The only statistic the TTC publishes on service quality is an “on time” metric. This is measured only at terminals, and even there “on time” means that a bus departs within a six-minute window around the scheduled time. Performance is averaged over all time periods and routes to produce system-wide numbers, although there are occasional references to individual routes in the CEO’s Report.

Riders complain, Councillors complain, and they are fobbed off with on time stats that are meaningless to a rider’s experience.

The problem then becomes how to measure the extra time riders spend waiting for their bus, and to report this in a granular way for routes, locations and times.

This article presents a proposed method for generating an index of wait times as a ratio comparing actual times to scheduled values, and their effect on the rider experience. The data are presented hour-by-hour for major locations along a route to see how conditions change from place to place.
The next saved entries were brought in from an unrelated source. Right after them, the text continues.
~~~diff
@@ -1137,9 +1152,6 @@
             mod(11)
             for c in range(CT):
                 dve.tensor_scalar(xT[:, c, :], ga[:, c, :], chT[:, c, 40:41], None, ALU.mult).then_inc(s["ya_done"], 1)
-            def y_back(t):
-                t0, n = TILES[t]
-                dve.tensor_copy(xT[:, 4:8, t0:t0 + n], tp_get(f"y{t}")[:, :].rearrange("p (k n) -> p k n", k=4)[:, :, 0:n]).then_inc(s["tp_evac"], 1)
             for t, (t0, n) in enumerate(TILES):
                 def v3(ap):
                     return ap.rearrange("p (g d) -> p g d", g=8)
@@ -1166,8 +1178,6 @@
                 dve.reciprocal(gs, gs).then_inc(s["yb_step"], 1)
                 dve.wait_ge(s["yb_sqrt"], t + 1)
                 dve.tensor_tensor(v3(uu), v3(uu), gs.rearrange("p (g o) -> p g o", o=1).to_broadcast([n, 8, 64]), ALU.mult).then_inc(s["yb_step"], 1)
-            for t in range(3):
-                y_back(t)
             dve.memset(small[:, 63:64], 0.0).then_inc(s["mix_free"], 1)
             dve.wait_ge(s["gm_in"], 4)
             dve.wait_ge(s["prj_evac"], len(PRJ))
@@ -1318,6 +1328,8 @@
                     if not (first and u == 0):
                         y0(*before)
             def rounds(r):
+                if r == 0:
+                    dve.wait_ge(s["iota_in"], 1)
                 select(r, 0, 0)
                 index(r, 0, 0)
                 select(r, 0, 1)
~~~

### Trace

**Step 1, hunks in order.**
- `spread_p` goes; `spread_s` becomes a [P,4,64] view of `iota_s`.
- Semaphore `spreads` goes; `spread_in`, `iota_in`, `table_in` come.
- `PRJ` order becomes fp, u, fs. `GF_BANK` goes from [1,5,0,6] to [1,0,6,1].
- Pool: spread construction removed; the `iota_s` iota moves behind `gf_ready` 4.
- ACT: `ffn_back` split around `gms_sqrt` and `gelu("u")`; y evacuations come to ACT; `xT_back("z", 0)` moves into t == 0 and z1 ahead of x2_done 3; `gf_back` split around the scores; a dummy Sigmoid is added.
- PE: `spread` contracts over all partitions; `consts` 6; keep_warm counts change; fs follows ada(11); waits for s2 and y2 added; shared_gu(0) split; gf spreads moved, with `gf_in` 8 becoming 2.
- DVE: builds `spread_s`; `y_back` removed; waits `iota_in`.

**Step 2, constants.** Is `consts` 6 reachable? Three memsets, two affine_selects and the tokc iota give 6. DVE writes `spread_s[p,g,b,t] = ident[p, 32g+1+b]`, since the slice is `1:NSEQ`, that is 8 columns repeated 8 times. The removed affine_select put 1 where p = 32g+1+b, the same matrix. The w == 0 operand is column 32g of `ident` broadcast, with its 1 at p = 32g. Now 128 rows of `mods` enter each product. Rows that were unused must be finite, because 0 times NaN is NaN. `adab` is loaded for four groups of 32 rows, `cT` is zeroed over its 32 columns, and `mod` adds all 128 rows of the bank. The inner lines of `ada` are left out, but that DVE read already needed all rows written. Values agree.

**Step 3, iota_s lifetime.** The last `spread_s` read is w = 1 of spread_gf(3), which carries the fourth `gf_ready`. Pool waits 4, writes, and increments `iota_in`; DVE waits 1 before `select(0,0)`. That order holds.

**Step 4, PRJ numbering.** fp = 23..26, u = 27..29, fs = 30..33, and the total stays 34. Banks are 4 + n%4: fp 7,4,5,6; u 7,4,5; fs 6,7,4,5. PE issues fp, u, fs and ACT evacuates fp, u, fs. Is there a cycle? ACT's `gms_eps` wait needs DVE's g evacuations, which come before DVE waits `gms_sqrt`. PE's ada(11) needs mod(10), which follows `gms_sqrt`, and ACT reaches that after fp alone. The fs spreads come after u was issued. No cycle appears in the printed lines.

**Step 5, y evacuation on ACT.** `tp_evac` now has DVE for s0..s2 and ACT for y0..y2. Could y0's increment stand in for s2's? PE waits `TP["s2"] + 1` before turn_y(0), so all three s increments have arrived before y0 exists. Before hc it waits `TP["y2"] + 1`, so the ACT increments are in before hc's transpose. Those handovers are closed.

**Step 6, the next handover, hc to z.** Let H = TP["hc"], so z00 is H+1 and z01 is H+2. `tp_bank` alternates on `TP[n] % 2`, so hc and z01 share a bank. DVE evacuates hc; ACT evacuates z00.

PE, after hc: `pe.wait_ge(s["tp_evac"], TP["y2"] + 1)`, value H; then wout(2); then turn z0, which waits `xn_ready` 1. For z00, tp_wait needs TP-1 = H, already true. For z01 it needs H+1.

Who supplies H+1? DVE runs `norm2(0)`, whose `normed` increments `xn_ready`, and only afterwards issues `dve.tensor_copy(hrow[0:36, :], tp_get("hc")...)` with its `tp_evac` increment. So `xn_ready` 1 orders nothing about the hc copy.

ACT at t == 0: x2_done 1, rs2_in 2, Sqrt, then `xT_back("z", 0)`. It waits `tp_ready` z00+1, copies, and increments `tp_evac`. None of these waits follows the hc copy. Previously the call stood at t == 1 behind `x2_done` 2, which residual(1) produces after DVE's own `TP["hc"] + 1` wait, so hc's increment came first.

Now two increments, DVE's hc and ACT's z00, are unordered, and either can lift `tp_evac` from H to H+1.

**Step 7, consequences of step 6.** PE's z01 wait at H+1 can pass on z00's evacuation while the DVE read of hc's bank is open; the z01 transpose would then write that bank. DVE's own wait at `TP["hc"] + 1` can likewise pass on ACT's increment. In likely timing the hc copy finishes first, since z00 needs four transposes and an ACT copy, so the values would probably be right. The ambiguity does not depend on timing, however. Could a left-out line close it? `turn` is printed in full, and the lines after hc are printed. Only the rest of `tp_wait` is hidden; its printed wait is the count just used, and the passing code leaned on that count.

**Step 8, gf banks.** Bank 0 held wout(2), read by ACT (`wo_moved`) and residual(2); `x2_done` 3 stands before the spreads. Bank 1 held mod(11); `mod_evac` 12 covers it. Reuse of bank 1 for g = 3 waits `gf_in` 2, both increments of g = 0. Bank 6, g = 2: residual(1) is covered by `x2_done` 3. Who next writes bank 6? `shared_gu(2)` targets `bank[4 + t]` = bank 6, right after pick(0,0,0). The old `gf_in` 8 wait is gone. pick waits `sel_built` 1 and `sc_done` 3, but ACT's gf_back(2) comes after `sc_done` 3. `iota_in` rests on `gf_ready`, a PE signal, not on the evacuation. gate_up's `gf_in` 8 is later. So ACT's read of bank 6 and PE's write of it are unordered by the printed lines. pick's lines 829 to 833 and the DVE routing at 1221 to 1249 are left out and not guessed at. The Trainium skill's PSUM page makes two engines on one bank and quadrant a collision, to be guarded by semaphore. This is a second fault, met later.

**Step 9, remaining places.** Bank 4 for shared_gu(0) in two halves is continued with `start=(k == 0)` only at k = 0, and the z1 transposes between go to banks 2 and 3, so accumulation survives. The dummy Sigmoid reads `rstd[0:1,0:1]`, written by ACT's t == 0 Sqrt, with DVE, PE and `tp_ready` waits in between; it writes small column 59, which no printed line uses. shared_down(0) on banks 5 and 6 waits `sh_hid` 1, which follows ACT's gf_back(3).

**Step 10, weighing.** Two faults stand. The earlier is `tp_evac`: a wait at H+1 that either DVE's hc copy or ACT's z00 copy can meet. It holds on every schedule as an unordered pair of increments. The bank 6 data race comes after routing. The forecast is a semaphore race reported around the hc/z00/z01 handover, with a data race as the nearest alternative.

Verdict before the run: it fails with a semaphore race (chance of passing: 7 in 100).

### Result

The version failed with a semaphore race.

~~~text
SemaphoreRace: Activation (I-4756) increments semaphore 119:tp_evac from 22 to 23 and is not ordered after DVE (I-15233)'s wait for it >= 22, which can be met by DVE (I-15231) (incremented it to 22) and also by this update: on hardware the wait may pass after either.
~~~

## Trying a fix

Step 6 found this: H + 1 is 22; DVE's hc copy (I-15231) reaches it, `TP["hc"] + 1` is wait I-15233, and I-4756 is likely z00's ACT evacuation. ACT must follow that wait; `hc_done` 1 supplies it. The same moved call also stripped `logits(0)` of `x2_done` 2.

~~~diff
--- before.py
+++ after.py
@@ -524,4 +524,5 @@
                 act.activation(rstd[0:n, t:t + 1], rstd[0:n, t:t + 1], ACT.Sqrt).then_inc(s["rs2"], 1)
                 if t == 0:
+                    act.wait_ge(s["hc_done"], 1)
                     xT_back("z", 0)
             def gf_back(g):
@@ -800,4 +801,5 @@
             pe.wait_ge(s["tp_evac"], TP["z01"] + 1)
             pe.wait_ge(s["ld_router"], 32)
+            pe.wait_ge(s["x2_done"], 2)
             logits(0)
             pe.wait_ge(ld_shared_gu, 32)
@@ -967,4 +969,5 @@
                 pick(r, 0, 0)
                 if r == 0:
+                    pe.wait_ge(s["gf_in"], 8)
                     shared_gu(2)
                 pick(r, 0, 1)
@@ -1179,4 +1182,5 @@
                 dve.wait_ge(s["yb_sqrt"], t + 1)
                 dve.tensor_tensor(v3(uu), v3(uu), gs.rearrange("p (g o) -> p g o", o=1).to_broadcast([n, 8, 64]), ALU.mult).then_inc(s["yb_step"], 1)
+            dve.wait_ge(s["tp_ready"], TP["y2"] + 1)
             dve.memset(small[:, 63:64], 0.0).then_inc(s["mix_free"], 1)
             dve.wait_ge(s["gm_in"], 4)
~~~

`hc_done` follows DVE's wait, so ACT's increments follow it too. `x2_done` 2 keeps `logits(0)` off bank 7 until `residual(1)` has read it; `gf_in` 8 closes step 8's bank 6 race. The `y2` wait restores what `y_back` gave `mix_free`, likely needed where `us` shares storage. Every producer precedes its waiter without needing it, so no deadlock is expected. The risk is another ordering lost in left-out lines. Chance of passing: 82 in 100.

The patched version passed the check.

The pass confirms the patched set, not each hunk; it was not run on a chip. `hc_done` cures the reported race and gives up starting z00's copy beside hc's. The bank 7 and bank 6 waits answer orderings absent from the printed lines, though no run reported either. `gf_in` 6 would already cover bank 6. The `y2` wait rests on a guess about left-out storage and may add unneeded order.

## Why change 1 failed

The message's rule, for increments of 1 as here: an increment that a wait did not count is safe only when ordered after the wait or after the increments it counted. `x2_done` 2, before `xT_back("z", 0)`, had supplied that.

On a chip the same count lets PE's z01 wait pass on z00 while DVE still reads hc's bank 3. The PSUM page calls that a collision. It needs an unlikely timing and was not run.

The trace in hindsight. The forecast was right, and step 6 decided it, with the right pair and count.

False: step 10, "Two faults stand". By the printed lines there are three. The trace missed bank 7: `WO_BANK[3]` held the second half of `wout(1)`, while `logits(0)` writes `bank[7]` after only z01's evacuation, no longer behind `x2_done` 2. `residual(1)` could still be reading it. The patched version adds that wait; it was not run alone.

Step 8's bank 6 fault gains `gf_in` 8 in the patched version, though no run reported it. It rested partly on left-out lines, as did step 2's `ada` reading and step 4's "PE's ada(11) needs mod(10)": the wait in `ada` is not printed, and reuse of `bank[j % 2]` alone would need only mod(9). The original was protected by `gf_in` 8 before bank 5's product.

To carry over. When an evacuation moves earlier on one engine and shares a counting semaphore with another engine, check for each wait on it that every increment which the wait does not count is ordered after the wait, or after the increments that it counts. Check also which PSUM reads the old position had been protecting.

An important concept here is that when buses are unevenly spaced, more riders wait for the bus in the long gap and fewer benefit from buses bunched close together. The experience of those longer waits raises the ratio of the rider’s waiting experience to the theoretical scheduled value. The more erratic the service with gaps and bunching, the higher the ratio of rider wait time to scheduled time. This is compounded by comfort and delay problems from crowded buses, and is responsible for rider complaints that do not match the official TTC story.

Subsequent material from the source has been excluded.